Just completed a thorough benchmark on SE-ResNet-50 on CIFAR-10.
Parameters:
epochs = 100
batch_size = 128
learning_rate = 0.001
Optimizer = Adam

Observation Notes - Mish Loss is extremely stable as compared to others especially when compared to E-Swish and ReLU. Mish is faster than GELU in comparison. Mish also is the only activation function which crossed 91% in the 2 runs while other activation functions went to a max of 90.7%.
Mish highest Test Top-1 Accuracy - 91.248%. SELU performed the worst throughout.

(Please click on the picture to view it in larger aspect)

4 Likes

I think you mixed up the axes labels on the accuracy curve and loss curve graphs. epochs should be x, not y.

1 Like

Corrected! :slight_smile:

Not yet – I was going to wait until after I am finished with the project since this was just a small part of something much bigger. But I’ll definitely share it here when I do!

1 Like

I just wanna note here as I reran my tabular models and here is one bit I noticed. The increase in accuracy was noticed specifically when I included information via time-based feature engineering. When the paper is published I will be able to share more details, but I definitely notice the change specifically there. In all other instances there was no radical difference. The moment that was introduced accuracy shot from 92% to 97% with negligible error. This I believe is what was missing. I will note that this time-based feature engineering is not like Rossmann. I will try plugging in a Mish activation as I believe that this could shine here.

4 Likes

I would really like some more in depth on this. Are you working on a paper as per what you wrote? If yes, do send the arXiv link, once it’s up.

1 Like

I am, hence why I can’t say too much on here right now! :slight_smile: But I will definitely send the arXiv once it’s up :slight_smile:

1 Like

Awesome. Do provide the Mish scores once you have them.

The reasoning for hoping for Mish is I have been thoroughly testing these new optimizer + Mish on a variety of datasets with no changes whatsoever. But with this dataset I saw direct changes using the new optimizer + scheduler. Sadly, the only bit that did not change was Mish in the end :frowning: My model was set up with two hidden layers of 1000 and 500. I ran it in three separate areas that I saw various improvements on (with the optimizer and in general) but to no avail :frowning: Sorry @Diganta! The tabular mystery is still a thing! (because this whole experiment has gotten me re-thinking tabular models as a whole)

1 Like

I do agree that tabular models are a mystery of their own. But I would really like to see your progress.
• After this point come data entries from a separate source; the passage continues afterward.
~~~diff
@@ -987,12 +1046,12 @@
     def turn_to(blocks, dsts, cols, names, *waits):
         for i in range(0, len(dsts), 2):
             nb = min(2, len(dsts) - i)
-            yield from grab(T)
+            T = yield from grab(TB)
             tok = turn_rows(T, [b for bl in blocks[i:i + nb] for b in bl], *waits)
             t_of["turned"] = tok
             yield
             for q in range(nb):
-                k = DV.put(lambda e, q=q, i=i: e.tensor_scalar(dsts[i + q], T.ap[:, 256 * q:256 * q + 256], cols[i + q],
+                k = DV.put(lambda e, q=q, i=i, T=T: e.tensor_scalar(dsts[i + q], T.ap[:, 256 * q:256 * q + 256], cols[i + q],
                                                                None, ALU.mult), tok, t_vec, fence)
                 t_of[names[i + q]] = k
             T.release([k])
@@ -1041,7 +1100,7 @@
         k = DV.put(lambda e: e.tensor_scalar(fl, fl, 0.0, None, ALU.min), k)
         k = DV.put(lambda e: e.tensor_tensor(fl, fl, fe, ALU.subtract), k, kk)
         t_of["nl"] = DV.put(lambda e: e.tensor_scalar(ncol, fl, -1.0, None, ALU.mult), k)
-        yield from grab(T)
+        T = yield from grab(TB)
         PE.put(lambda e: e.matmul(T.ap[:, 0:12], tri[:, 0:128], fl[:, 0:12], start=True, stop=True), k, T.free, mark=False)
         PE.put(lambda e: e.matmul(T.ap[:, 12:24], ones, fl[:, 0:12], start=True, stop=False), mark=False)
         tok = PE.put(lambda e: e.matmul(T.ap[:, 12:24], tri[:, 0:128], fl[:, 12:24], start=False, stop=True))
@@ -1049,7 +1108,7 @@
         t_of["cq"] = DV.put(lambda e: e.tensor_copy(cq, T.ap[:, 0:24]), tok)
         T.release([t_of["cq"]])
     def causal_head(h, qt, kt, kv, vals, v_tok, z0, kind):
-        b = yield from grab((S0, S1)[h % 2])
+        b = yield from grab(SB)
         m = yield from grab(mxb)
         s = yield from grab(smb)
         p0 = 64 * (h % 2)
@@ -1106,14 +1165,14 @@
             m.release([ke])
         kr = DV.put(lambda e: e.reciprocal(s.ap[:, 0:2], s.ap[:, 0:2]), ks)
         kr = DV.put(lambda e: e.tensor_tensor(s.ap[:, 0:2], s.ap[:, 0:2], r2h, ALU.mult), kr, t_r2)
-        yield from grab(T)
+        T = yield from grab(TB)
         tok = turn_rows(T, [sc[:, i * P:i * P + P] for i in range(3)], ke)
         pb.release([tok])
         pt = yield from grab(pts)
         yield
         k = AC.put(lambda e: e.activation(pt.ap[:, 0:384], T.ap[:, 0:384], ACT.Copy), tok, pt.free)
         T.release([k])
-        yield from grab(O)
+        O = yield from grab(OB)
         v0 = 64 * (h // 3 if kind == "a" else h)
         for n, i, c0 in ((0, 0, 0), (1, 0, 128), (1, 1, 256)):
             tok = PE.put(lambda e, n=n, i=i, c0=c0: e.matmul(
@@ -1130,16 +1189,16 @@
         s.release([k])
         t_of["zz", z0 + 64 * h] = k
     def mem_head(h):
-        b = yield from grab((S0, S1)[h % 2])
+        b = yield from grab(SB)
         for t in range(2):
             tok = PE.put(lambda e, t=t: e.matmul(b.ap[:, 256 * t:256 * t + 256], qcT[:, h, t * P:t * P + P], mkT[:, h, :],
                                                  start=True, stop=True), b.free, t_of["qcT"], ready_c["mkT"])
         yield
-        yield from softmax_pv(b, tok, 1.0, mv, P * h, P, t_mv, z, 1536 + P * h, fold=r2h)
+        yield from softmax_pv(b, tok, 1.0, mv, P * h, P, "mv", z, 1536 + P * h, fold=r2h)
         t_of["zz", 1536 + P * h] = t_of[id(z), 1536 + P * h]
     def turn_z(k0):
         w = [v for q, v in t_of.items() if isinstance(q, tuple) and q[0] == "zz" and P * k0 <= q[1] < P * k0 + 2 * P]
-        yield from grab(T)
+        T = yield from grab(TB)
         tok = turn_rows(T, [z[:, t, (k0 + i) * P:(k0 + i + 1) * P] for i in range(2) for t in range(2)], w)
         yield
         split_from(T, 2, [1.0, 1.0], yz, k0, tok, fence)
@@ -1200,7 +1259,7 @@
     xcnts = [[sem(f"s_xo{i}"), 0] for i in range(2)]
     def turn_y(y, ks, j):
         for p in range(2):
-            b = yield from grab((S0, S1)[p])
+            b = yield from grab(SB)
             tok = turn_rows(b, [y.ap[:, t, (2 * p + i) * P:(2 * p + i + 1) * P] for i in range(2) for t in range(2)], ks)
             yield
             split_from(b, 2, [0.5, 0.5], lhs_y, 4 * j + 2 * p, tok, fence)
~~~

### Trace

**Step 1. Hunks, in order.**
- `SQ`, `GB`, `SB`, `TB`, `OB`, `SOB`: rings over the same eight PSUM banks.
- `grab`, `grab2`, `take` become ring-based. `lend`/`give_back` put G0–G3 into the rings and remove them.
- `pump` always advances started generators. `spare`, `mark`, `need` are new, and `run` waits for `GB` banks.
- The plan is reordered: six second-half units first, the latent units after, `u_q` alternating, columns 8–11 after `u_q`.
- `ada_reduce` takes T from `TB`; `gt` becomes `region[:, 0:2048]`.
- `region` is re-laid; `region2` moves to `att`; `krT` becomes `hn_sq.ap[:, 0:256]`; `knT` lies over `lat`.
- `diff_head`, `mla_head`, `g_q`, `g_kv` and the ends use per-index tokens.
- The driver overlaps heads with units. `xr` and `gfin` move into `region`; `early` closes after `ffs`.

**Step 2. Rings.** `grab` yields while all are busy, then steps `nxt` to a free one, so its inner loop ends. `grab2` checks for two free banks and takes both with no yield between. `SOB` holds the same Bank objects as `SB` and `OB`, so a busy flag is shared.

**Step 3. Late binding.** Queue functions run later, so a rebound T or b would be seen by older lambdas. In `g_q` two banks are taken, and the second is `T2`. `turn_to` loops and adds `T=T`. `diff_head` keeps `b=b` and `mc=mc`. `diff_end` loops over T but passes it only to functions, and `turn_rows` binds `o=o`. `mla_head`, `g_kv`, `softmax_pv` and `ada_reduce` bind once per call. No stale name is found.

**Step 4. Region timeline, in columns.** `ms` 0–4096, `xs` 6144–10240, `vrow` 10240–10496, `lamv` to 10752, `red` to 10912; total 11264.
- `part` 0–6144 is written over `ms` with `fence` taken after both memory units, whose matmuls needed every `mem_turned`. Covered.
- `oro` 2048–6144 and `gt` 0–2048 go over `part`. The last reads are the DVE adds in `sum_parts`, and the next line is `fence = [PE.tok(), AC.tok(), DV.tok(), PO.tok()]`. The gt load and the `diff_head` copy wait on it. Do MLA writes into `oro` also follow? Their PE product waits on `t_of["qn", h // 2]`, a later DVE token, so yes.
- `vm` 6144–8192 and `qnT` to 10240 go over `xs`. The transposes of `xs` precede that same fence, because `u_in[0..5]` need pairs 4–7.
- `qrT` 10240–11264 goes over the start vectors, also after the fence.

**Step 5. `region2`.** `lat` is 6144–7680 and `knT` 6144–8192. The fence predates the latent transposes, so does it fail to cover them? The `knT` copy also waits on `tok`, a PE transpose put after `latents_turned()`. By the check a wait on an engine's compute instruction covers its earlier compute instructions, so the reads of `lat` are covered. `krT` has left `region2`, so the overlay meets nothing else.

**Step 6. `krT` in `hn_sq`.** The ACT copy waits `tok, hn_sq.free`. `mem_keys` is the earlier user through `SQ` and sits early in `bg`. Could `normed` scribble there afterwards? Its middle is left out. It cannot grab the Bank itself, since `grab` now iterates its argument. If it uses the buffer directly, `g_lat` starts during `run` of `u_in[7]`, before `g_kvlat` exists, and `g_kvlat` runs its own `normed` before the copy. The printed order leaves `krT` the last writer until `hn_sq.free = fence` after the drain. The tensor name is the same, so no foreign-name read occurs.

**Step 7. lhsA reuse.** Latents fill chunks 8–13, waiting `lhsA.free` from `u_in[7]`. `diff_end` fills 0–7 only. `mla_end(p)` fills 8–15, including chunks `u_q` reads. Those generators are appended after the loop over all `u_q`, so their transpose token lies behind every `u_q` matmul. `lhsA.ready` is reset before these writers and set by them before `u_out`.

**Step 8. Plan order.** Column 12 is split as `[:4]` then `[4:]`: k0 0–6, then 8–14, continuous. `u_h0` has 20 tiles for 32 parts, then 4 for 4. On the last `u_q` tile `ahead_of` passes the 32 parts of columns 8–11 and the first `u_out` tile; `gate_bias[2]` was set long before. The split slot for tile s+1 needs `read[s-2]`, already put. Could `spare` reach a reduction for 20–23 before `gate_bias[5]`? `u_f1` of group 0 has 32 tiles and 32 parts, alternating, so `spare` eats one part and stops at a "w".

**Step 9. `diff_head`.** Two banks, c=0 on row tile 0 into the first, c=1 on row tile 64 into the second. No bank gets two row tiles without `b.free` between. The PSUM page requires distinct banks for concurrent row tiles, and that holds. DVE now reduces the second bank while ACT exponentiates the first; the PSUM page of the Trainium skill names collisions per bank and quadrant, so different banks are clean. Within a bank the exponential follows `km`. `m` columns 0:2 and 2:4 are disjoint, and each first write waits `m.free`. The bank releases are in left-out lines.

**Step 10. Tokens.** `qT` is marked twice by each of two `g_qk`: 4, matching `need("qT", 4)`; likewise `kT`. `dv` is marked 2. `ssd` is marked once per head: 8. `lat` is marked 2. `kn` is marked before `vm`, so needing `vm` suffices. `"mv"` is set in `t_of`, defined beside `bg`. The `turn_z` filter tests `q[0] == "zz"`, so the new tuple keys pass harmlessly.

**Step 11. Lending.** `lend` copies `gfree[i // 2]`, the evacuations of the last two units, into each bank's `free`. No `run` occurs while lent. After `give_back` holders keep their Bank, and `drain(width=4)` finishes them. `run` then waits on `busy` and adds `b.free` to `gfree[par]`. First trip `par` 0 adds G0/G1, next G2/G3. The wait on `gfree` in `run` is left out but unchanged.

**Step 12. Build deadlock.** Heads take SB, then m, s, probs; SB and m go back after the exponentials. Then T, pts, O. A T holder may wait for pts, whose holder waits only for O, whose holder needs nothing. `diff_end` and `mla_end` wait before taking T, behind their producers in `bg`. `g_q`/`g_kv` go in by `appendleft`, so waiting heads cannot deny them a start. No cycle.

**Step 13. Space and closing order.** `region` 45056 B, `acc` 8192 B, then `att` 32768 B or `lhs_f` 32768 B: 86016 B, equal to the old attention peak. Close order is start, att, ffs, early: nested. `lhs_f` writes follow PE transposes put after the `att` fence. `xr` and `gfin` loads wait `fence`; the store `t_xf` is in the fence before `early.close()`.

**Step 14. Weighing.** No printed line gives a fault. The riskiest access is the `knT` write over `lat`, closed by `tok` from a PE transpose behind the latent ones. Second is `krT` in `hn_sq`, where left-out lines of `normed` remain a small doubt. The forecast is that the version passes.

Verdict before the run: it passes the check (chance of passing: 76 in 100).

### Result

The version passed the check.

I’ll send you a DM :slight_smile:

1 Like

I’ve been out of the loop here for a bit as I have a lot of consulting work in progress, but @muellerzr happy to see you might have a paper out soon!

Re: tabular data - here’s a recent paper and apparently open source code that may be of great interest:

I want to test it out but too swamped atm.

Also, I wanted to add that I’m having really good results with the Res2Net Plus architecture and the Ranger beta optimizer. I’ll have an article out soon on Res2Net plus, and then the Ranger beta and the paper it’s based on but it trains really well…not fast enough for leaderboards, but excellent for production work.

Hope you guys are doing great!

5 Likes

@LessW2020 very good find! I’ll try it out and report back :slight_smile: Hope you are doing well too (and not too too swamped! :slight_smile: )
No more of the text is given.